● THE TASK: Please return only the lines from the one holding "copy is covered" through the one holding "- The in-place", exactly as they appear in the records below, both ends included.

(Dataset items)
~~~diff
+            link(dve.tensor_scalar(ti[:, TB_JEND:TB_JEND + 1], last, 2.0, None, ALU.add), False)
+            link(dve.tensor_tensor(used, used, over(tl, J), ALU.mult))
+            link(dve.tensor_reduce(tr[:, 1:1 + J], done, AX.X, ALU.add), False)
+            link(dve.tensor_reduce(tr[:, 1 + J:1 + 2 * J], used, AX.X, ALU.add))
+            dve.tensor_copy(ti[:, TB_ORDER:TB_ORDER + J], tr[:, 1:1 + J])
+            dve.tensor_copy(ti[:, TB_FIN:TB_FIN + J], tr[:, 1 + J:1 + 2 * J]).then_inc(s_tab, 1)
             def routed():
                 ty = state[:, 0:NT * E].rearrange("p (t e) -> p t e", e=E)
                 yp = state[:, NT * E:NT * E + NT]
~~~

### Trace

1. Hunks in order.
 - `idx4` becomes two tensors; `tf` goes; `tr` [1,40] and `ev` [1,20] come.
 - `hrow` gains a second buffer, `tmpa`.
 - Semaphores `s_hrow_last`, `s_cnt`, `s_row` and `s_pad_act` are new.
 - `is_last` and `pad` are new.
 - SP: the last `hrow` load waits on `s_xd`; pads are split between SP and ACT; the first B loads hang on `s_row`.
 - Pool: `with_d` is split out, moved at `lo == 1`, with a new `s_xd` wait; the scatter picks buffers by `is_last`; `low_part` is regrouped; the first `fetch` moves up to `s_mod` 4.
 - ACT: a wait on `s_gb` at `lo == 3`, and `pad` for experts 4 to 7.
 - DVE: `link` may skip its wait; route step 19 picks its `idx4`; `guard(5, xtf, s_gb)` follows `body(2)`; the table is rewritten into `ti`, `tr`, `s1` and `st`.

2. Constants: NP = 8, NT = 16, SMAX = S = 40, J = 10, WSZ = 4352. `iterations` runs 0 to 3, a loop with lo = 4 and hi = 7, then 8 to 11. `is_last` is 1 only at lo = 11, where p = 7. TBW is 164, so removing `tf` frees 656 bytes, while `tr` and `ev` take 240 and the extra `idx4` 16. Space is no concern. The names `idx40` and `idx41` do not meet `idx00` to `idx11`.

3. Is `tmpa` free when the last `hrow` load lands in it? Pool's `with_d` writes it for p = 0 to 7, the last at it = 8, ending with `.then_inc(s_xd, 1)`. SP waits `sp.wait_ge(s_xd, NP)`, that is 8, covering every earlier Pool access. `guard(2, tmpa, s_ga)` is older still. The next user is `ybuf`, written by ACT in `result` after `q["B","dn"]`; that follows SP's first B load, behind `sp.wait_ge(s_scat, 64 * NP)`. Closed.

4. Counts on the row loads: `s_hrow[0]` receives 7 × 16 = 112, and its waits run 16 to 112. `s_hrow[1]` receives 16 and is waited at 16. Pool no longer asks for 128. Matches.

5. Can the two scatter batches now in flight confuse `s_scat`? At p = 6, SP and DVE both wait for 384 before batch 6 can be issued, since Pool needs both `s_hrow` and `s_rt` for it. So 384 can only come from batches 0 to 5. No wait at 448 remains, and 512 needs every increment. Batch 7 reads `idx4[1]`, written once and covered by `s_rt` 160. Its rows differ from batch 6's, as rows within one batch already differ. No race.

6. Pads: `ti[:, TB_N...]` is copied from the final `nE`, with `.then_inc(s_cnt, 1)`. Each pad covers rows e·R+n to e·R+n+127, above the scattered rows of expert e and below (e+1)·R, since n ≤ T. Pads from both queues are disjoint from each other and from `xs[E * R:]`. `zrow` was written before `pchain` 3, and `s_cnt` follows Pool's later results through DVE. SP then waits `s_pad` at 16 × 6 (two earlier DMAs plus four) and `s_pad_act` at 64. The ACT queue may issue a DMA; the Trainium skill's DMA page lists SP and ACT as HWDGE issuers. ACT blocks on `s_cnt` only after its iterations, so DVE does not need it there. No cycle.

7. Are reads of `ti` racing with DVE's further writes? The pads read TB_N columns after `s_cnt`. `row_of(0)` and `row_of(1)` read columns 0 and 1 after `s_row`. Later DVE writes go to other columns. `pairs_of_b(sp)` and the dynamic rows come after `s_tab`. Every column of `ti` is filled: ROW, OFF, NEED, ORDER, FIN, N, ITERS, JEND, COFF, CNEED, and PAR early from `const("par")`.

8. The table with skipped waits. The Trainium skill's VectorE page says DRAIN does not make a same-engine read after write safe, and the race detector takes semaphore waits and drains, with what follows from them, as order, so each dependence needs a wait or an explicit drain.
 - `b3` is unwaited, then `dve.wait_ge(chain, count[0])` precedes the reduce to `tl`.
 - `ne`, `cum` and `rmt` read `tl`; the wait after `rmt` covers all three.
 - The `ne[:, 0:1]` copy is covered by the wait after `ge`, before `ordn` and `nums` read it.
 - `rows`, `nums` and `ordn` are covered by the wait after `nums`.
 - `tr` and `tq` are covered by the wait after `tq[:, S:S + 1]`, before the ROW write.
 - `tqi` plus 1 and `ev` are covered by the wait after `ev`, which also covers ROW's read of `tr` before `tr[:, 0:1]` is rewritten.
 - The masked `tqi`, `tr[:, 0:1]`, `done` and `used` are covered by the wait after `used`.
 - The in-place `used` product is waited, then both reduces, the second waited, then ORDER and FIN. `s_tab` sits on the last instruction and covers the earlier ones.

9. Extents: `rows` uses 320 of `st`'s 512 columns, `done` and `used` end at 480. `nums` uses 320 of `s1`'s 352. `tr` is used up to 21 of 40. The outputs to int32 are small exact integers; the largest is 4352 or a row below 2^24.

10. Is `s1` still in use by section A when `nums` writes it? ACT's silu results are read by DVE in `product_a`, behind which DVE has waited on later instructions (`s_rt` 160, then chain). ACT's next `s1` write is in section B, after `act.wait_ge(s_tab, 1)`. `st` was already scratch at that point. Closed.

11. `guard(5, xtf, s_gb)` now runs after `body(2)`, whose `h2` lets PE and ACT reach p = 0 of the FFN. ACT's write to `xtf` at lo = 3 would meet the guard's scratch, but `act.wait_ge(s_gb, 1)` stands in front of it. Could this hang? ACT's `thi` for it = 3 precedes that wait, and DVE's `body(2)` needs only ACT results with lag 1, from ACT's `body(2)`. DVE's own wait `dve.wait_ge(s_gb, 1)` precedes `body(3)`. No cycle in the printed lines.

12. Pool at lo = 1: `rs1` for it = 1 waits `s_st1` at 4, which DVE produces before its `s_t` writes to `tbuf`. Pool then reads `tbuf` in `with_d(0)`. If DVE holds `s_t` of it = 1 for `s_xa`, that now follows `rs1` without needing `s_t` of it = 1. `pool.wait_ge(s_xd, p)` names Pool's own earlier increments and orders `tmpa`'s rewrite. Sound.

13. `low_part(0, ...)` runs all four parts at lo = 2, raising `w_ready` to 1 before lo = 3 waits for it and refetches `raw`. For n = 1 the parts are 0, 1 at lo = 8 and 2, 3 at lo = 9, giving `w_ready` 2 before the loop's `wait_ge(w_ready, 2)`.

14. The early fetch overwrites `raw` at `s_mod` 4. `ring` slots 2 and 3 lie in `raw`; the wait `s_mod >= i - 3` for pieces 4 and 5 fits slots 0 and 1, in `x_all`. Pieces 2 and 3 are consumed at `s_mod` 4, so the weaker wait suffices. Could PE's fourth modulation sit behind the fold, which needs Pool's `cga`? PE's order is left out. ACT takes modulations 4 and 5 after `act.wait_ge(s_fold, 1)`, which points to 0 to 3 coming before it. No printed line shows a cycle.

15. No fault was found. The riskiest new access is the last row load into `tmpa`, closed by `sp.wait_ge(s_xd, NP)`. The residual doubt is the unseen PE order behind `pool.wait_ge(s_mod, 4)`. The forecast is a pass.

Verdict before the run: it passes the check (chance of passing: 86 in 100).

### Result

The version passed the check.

● SOLUTION TO THIS TASK:
 - The `ne[:, 0:1]` copy is covered by the wait after `ge`, before `ordn` and `nums` read it.
 - `rows`, `nums` and `ordn` are covered by the wait after `nums`.
 - `tr` and `tq` are covered by the wait after `tq[:, S:S + 1]`, before the ROW write.
 - `tqi` plus 1 and `ev` are covered by the wait after `ev`, which also covers ROW's read of `tr` before `tr[:, 0:1]` is rewritten.
 - The masked `tqi`, `tr[:, 0:1]`, `done` and `used` are covered by the wait after `used`.
 - The in-place `used` product is waited, then both reduces, the second waited, then ORDER and FIN. `s_tab` sits on the last instruction and covers the earlier ones.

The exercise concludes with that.